Information supplied below:

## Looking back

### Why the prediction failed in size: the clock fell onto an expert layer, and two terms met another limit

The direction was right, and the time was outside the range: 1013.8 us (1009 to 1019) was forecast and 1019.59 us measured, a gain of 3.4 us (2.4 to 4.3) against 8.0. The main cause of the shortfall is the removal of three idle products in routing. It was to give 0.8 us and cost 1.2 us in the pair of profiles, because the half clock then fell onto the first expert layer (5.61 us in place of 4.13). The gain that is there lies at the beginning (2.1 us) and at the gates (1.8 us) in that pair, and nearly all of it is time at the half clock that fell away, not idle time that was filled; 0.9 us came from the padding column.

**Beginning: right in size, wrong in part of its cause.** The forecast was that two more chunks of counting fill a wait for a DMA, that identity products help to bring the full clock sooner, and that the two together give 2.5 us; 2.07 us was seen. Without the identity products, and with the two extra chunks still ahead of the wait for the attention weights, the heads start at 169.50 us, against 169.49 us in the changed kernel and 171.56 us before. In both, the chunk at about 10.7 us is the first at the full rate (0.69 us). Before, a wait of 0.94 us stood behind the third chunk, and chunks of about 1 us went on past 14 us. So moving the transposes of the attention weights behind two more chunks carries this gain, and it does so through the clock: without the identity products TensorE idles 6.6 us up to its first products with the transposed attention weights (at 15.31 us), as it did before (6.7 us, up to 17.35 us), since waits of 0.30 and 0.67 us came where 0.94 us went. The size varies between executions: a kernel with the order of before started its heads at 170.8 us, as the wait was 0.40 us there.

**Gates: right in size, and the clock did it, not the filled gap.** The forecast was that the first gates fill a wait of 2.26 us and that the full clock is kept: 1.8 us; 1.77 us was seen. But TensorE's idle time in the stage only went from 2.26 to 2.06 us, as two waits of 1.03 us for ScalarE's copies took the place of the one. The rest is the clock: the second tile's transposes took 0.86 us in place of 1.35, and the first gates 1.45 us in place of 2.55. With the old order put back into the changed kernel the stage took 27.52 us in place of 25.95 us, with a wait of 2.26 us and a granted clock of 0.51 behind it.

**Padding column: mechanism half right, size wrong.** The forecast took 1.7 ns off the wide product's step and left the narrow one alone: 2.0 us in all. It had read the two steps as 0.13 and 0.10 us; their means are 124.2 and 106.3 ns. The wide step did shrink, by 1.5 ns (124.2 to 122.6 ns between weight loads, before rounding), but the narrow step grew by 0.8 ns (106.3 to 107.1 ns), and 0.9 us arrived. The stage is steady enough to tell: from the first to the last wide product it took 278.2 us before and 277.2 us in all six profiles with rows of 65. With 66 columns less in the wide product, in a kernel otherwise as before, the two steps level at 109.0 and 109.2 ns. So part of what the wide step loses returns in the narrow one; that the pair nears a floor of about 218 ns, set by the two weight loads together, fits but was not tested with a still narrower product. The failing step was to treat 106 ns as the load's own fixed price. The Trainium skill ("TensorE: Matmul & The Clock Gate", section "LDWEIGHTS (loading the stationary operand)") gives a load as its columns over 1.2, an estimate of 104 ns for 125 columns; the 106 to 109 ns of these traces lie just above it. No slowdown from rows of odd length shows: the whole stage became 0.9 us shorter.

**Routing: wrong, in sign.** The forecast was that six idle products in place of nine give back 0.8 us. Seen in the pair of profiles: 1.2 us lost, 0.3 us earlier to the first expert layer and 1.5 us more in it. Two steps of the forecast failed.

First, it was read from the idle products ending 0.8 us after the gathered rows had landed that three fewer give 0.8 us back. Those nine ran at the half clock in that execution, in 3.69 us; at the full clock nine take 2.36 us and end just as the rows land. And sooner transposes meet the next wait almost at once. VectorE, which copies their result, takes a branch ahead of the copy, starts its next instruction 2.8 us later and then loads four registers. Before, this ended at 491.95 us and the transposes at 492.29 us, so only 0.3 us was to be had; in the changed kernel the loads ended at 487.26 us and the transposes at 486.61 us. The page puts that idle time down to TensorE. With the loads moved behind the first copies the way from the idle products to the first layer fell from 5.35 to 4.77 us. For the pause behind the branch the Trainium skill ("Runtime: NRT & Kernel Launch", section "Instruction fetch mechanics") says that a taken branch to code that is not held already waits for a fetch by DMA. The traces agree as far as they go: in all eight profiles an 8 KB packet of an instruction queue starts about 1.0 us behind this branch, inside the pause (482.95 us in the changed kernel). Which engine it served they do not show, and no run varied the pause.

End of Information supplied.

* _Description of the task_
Copy out all of the records shown above exactly.

* _Written answer_
## Looking back

### Why the prediction failed in size: the clock fell onto an expert layer, and two terms met another limit

The direction was right, and the time was outside the range: 1013.8 us (1009 to 1019) was forecast and 1019.59 us measured, a gain of 3.4 us (2.4 to 4.3) against 8.0. The main cause of the shortfall is the removal of three idle products in routing. It was to give 0.8 us and cost 1.2 us in the pair of profiles, because the half clock then fell onto the first expert layer (5.61 us in place of 4.13). The gain that is there lies at the beginning (2.1 us) and at the gates (1.8 us) in that pair, and nearly all of it is time at the half clock that fell away, not idle time that was filled; 0.9 us came from the padding column.

**Beginning: right in size, wrong in part of its cause.** The forecast was that two more chunks of counting fill a wait for a DMA, that identity products help to bring the full clock sooner, and that the two together give 2.5 us; 2.07 us was seen. Without the identity products, and with the two extra chunks still ahead of the wait for the attention weights, the heads start at 169.50 us, against 169.49 us in the changed kernel and 171.56 us before. In both, the chunk at about 10.7 us is the first at the full rate (0.69 us). Before, a wait of 0.94 us stood behind the third chunk, and chunks of about 1 us went on past 14 us. So moving the transposes of the attention weights behind two more chunks carries this gain, and it does so through the clock: without the identity products TensorE idles 6.6 us up to its first products with the transposed attention weights (at 15.31 us), as it did before (6.7 us, up to 17.35 us), since waits of 0.30 and 0.67 us came where 0.94 us went. The size varies between executions: a kernel with the order of before started its heads at 170.8 us, as the wait was 0.40 us there.

**Gates: right in size, and the clock did it, not the filled gap.** The forecast was that the first gates fill a wait of 2.26 us and that the full clock is kept: 1.8 us; 1.77 us was seen. But TensorE's idle time in the stage only went from 2.26 to 2.06 us, as two waits of 1.03 us for ScalarE's copies took the place of the one. The rest is the clock: the second tile's transposes took 0.86 us in place of 1.35, and the first gates 1.45 us in place of 2.55. With the old order put back into the changed kernel the stage took 27.52 us in place of 25.95 us, with a wait of 2.26 us and a granted clock of 0.51 behind it.

**Padding column: mechanism half right, size wrong.** The forecast took 1.7 ns off the wide product's step and left the narrow one alone: 2.0 us in all. It had read the two steps as 0.13 and 0.10 us; their means are 124.2 and 106.3 ns. The wide step did shrink, by 1.5 ns (124.2 to 122.6 ns between weight loads, before rounding), but the narrow step grew by 0.8 ns (106.3 to 107.1 ns), and 0.9 us arrived. The stage is steady enough to tell: from the first to the last wide product it took 278.2 us before and 277.2 us in all six profiles with rows of 65. With 66 columns less in the wide product, in a kernel otherwise as before, the two steps level at 109.0 and 109.2 ns. So part of what the wide step loses returns in the narrow one; that the pair nears a floor of about 218 ns, set by the two weight loads together, fits but was not tested with a still narrower product. The failing step was to treat 106 ns as the load's own fixed price. The Trainium skill ("TensorE: Matmul & The Clock Gate", section "LDWEIGHTS (loading the stationary operand)") gives a load as its columns over 1.2, an estimate of 104 ns for 125 columns; the 106 to 109 ns of these traces lie just above it. No slowdown from rows of odd length shows: the whole stage became 0.9 us shorter.

**Routing: wrong, in sign.** The forecast was that six idle products in place of nine give back 0.8 us. Seen in the pair of profiles: 1.2 us lost, 0.3 us earlier to the first expert layer and 1.5 us more in it. Two steps of the forecast failed.

First, it was read from the idle products ending 0.8 us after the gathered rows had landed that three fewer give 0.8 us back. Those nine ran at the half clock in that execution, in 3.69 us; at the full clock nine take 2.36 us and end just as the rows land. And sooner transposes meet the next wait almost at once. VectorE, which copies their result, takes a branch ahead of the copy, starts its next instruction 2.8 us later and then loads four registers. Before, this ended at 491.95 us and the transposes at 492.29 us, so only 0.3 us was to be had; in the changed kernel the loads ended at 487.26 us and the transposes at 486.61 us. The page puts that idle time down to TensorE. With the loads moved behind the first copies the way from the idle products to the first layer fell from 5.35 to 4.77 us. For the pause behind the branch the Trainium skill ("Runtime: NRT & Kernel Launch", section "Instruction fetch mechanics") says that a taken branch to code that is not held already waits for a fetch by DMA. The traces agree as far as they go: in all eight profiles an 8 KB packet of an instruction queue starts about 1.0 us behind this branch, inside the pause (482.95 us in the changed kernel). Which engine it served they do not show, and no run varied the pause.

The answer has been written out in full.